───── Records provided

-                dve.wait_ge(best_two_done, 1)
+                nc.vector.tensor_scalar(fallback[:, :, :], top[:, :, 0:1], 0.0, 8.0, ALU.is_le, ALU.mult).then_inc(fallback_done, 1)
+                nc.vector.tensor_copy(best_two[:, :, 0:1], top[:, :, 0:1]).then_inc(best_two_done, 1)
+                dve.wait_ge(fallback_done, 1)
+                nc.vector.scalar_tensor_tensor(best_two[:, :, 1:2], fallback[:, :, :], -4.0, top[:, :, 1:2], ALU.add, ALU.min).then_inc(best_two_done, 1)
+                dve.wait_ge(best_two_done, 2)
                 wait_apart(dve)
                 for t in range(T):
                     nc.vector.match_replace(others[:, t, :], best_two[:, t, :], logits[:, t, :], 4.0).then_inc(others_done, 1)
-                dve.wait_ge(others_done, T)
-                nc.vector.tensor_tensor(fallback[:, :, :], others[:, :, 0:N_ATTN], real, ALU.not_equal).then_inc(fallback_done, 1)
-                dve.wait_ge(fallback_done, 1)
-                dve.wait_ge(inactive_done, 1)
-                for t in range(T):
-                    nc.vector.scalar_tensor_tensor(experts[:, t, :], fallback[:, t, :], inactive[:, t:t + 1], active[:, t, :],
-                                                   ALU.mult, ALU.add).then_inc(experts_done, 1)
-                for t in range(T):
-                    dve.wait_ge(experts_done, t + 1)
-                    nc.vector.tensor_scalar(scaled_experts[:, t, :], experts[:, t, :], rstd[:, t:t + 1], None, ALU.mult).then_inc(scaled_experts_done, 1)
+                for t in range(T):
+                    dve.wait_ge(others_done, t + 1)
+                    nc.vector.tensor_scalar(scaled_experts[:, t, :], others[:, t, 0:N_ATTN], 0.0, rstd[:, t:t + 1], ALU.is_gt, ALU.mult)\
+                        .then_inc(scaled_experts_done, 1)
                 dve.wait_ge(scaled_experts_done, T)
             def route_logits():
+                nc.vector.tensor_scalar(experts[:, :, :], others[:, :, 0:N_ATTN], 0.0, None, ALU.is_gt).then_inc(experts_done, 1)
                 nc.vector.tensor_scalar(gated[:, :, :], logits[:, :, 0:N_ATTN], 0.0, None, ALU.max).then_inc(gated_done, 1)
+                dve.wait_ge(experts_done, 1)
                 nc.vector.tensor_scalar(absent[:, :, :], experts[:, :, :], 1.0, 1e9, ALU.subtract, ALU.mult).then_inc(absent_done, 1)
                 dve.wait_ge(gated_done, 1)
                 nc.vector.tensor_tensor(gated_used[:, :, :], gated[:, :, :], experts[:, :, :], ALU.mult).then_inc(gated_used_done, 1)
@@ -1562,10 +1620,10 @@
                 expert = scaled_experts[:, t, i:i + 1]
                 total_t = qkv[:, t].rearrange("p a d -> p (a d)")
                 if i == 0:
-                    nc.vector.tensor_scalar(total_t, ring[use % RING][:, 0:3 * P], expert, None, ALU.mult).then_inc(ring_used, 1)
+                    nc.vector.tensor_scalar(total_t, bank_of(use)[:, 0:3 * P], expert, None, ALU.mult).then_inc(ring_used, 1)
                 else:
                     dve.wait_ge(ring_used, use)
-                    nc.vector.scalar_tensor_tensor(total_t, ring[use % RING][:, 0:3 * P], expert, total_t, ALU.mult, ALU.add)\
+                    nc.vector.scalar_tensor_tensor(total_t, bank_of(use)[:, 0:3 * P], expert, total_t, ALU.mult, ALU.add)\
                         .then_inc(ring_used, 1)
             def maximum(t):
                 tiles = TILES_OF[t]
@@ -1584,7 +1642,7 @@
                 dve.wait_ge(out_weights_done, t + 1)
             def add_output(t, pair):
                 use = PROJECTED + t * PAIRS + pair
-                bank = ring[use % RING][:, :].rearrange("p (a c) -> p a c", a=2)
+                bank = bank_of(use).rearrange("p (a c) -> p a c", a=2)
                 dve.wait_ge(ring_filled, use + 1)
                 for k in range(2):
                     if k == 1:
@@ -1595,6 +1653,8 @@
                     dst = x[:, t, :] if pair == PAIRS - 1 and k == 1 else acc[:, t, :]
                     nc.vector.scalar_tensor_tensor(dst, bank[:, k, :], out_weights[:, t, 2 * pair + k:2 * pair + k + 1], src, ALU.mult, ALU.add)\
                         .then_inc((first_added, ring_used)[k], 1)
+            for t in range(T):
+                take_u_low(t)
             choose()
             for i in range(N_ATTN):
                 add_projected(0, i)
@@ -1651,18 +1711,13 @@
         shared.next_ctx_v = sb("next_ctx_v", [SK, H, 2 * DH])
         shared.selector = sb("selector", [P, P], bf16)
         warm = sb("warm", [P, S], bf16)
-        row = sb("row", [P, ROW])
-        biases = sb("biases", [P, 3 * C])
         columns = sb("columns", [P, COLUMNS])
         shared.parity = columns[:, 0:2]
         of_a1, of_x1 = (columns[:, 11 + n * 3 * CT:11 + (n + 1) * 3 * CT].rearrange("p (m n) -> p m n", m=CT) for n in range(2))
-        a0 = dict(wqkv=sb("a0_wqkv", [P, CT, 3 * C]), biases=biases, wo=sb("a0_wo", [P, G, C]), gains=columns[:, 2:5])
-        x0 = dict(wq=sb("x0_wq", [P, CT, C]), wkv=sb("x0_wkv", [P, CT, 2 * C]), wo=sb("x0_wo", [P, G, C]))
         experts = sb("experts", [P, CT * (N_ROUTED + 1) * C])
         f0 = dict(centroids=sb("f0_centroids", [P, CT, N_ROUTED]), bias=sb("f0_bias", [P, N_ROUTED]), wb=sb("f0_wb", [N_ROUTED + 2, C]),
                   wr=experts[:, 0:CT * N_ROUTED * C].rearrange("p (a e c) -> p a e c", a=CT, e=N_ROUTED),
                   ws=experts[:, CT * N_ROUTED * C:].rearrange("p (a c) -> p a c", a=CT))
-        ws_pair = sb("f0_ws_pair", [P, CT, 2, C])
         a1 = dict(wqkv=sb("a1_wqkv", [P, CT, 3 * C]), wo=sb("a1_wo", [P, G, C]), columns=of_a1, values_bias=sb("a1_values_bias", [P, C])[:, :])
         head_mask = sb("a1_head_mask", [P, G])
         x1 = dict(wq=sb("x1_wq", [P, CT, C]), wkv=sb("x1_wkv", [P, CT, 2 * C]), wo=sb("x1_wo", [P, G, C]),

──────────

◆ Task item:
The lines above starting at the one that contains "-1562,10 +1620,10 @@" and ending at the one that contains "dve.wait_ge(ring_used, use)" must be transcribed exactly, and no other lines may appear.

◆ Solution to the exercise:
@@ -1562,10 +1620,10 @@
                 expert = scaled_experts[:, t, i:i + 1]
                 total_t = qkv[:, t].rearrange("p a d -> p (a d)")
                 if i == 0:
-                    nc.vector.tensor_scalar(total_t, ring[use % RING][:, 0:3 * P], expert, None, ALU.mult).then_inc(ring_used, 1)
+                    nc.vector.tensor_scalar(total_t, bank_of(use)[:, 0:3 * P], expert, None, ALU.mult).then_inc(ring_used, 1)
                 else:
                     dve.wait_ge(ring_used, use)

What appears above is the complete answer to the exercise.